TRY IT>
Each line with the word "channel" must appear in the answer, copied from the records.

Stored entries>

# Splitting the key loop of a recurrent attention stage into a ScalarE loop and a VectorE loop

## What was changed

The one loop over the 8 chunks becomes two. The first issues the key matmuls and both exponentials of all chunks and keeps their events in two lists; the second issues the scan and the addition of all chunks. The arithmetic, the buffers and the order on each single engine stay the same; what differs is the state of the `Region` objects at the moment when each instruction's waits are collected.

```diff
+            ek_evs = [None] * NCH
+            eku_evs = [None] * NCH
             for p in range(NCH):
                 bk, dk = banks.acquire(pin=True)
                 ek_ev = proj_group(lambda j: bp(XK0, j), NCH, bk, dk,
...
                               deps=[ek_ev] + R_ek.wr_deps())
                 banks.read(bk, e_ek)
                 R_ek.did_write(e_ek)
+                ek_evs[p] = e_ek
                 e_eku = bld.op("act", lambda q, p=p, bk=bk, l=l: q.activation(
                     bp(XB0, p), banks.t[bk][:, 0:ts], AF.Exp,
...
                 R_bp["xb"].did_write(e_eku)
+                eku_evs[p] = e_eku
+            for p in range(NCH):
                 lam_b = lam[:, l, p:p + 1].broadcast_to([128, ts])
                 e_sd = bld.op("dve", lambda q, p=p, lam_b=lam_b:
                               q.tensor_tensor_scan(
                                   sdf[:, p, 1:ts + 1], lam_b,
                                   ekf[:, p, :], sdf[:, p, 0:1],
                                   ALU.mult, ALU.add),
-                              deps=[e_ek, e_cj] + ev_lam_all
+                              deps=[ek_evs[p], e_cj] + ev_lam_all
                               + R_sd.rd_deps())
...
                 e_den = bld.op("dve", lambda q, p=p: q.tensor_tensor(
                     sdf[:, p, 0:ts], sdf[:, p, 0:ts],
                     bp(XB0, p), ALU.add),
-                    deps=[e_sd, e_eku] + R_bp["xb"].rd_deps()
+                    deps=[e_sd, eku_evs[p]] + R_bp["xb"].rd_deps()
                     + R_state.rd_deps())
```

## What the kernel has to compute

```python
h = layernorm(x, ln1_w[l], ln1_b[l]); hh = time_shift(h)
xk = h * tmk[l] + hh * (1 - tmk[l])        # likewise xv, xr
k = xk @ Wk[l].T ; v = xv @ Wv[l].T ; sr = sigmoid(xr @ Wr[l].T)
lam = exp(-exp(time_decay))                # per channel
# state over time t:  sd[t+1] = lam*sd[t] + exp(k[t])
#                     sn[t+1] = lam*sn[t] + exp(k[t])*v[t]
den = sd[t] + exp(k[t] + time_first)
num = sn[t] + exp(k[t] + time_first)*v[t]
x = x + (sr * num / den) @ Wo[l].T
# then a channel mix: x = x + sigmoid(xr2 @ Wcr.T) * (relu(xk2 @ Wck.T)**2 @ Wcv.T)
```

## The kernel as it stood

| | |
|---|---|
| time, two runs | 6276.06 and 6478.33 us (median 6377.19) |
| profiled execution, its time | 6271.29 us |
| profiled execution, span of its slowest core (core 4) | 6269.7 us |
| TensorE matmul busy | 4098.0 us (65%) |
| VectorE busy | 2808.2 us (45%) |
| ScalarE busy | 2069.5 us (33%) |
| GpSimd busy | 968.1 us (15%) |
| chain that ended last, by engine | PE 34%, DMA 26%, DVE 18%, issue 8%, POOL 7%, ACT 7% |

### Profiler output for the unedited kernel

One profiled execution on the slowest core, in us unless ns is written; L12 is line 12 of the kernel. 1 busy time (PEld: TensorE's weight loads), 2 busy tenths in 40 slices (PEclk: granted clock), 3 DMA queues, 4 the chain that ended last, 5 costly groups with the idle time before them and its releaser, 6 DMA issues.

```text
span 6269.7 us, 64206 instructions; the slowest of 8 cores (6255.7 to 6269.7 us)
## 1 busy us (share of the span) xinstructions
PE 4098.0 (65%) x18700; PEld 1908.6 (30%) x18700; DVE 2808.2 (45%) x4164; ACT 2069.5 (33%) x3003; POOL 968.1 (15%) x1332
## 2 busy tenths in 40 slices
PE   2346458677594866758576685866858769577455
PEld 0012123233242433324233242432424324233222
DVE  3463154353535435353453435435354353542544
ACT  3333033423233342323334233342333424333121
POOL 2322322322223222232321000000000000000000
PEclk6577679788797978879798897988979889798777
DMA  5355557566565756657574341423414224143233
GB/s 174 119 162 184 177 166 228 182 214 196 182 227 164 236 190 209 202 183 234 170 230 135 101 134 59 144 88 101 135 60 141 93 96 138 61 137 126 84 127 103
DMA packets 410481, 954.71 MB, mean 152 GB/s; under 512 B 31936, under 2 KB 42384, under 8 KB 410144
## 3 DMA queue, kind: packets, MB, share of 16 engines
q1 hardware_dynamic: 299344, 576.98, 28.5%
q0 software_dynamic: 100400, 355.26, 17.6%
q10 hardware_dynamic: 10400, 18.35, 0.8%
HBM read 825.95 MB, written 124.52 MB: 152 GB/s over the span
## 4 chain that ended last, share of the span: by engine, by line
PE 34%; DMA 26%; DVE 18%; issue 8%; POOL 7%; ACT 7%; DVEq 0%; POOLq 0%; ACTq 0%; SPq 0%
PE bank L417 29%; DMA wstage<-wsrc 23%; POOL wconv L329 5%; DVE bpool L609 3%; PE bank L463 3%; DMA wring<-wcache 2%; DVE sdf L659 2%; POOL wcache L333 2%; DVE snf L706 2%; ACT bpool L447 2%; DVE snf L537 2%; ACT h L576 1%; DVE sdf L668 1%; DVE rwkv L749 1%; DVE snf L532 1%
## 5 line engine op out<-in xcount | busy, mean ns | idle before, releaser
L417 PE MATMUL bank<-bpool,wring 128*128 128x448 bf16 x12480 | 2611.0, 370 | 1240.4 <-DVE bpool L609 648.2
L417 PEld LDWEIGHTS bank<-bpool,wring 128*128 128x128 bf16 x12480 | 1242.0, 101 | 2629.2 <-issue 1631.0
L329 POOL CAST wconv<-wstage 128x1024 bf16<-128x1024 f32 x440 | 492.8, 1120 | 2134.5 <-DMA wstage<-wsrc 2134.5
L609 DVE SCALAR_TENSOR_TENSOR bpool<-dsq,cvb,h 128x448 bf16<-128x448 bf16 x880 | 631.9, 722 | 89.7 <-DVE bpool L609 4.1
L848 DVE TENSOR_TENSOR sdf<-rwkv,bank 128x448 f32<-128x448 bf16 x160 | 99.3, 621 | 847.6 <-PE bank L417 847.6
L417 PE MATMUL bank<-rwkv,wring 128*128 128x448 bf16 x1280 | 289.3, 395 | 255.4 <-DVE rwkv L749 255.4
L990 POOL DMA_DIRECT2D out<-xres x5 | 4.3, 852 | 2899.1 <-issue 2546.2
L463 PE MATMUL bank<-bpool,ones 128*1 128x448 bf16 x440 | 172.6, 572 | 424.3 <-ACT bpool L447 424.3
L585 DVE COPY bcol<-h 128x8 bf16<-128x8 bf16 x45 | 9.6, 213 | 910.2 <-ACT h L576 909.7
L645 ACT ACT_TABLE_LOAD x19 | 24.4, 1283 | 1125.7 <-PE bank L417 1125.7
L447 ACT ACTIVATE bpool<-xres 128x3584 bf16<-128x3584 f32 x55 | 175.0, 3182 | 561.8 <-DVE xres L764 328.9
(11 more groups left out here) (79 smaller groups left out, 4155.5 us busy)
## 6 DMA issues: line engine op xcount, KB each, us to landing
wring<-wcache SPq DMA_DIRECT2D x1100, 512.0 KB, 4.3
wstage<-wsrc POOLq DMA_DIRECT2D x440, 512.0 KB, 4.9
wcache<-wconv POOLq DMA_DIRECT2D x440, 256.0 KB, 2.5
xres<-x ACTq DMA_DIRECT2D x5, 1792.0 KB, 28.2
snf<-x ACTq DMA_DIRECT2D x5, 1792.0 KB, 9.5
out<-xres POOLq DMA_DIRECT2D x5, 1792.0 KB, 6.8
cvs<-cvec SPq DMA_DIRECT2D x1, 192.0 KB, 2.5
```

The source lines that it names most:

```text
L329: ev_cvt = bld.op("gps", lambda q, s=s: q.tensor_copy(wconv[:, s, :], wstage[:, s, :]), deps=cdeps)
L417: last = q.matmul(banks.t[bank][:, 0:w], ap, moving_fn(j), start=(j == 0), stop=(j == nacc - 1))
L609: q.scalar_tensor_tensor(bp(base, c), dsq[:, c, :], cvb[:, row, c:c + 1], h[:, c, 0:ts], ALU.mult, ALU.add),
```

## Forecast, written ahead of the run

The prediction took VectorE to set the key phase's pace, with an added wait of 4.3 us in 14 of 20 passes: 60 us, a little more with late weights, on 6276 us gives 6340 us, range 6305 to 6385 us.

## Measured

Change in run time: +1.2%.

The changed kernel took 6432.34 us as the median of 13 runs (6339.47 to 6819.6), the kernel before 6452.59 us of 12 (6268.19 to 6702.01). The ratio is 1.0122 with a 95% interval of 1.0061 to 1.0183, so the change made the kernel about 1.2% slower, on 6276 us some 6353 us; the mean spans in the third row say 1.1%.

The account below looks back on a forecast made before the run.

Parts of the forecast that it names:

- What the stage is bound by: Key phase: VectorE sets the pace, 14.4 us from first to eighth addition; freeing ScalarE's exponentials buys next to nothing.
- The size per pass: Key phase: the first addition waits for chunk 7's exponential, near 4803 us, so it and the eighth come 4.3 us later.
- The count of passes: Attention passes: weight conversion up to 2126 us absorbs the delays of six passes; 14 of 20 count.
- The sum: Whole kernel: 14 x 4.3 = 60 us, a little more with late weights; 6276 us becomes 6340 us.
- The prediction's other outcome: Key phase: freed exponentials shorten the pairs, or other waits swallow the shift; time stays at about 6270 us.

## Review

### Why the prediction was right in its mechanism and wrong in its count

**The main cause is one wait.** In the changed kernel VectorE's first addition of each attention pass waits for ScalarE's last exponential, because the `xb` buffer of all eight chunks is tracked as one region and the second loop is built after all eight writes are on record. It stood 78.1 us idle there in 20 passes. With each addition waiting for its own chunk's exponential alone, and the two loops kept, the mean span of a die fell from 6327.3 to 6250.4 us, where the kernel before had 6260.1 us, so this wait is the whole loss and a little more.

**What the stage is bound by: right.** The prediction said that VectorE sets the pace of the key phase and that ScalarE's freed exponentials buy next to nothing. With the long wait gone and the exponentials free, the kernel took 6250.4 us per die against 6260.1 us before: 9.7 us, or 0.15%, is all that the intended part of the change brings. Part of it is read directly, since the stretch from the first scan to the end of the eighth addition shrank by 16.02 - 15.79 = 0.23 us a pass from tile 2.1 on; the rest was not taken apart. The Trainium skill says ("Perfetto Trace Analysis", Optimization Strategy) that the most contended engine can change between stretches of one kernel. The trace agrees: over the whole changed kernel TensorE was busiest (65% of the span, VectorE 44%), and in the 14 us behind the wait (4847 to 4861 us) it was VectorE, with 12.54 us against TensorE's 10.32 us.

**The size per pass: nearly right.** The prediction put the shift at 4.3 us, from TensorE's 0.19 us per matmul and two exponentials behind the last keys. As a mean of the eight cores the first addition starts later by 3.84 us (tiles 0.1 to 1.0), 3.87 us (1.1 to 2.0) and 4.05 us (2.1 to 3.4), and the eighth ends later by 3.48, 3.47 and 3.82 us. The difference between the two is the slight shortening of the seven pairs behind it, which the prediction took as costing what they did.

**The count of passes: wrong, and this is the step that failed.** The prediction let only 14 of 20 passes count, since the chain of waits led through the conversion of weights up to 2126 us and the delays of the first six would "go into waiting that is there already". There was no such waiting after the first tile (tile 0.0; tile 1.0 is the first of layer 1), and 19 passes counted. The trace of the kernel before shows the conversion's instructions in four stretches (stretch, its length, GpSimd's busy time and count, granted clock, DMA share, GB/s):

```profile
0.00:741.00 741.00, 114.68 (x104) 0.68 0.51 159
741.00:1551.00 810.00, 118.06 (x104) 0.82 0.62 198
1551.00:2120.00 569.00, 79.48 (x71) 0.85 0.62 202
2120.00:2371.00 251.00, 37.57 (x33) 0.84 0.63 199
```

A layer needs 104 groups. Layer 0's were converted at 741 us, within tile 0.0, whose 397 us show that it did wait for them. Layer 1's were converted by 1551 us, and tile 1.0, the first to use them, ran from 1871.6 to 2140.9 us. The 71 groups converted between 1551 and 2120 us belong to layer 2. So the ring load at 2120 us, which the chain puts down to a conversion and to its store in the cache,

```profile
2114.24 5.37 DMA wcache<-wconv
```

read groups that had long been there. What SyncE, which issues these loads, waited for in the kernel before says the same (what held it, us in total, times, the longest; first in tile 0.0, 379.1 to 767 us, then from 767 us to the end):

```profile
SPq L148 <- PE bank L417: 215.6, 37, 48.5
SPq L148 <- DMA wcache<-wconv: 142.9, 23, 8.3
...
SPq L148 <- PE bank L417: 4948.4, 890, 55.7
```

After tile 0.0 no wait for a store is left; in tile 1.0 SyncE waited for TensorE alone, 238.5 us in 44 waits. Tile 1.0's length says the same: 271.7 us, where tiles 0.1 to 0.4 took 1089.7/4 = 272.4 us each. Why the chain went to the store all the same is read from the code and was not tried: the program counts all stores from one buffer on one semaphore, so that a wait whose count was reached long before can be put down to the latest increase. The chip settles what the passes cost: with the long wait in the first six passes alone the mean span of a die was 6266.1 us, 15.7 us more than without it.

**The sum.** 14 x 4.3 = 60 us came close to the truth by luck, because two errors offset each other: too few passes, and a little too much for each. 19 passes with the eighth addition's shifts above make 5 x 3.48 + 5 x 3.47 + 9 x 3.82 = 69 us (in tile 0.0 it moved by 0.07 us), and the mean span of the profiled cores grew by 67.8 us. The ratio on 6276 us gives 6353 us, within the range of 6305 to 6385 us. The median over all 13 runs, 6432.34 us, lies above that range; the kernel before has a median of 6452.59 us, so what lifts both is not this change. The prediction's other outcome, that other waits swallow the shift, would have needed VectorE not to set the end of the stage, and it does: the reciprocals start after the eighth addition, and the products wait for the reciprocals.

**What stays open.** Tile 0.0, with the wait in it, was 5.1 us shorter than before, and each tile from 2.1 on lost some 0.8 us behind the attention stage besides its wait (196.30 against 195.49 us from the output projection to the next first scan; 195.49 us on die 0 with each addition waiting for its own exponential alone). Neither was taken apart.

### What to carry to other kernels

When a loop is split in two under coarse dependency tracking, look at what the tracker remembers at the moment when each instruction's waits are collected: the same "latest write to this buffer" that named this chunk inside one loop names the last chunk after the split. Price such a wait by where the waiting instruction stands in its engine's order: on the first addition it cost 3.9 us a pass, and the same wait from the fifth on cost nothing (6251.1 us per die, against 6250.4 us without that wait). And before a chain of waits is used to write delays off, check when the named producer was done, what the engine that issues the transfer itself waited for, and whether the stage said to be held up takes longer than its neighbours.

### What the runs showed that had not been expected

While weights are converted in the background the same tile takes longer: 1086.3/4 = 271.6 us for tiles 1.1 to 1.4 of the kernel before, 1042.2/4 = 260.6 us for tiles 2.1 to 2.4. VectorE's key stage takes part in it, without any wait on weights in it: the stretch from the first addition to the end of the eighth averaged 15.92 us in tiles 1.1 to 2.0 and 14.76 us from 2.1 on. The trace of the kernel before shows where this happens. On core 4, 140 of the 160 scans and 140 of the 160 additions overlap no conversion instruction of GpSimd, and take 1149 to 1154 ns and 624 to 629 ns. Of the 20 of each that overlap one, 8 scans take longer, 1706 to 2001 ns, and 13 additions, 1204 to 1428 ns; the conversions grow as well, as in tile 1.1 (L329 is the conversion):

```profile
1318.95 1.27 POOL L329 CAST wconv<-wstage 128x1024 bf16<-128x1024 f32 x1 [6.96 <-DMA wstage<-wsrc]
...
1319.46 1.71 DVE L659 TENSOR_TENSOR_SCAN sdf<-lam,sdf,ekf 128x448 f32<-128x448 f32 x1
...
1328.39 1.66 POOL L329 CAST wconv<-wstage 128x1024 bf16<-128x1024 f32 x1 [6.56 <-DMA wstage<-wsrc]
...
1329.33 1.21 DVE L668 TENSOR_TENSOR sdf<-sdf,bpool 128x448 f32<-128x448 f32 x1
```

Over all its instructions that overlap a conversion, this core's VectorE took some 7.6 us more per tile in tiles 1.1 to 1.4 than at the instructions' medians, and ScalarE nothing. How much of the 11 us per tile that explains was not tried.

TASK RESPONSE>
lam = exp(-exp(time_decay))                # per channel
# then a channel mix: x = x + sigmoid(xr2 @ Wcr.T) * (relu(xk2 @ Wck.T)**2 @ Wcv.T)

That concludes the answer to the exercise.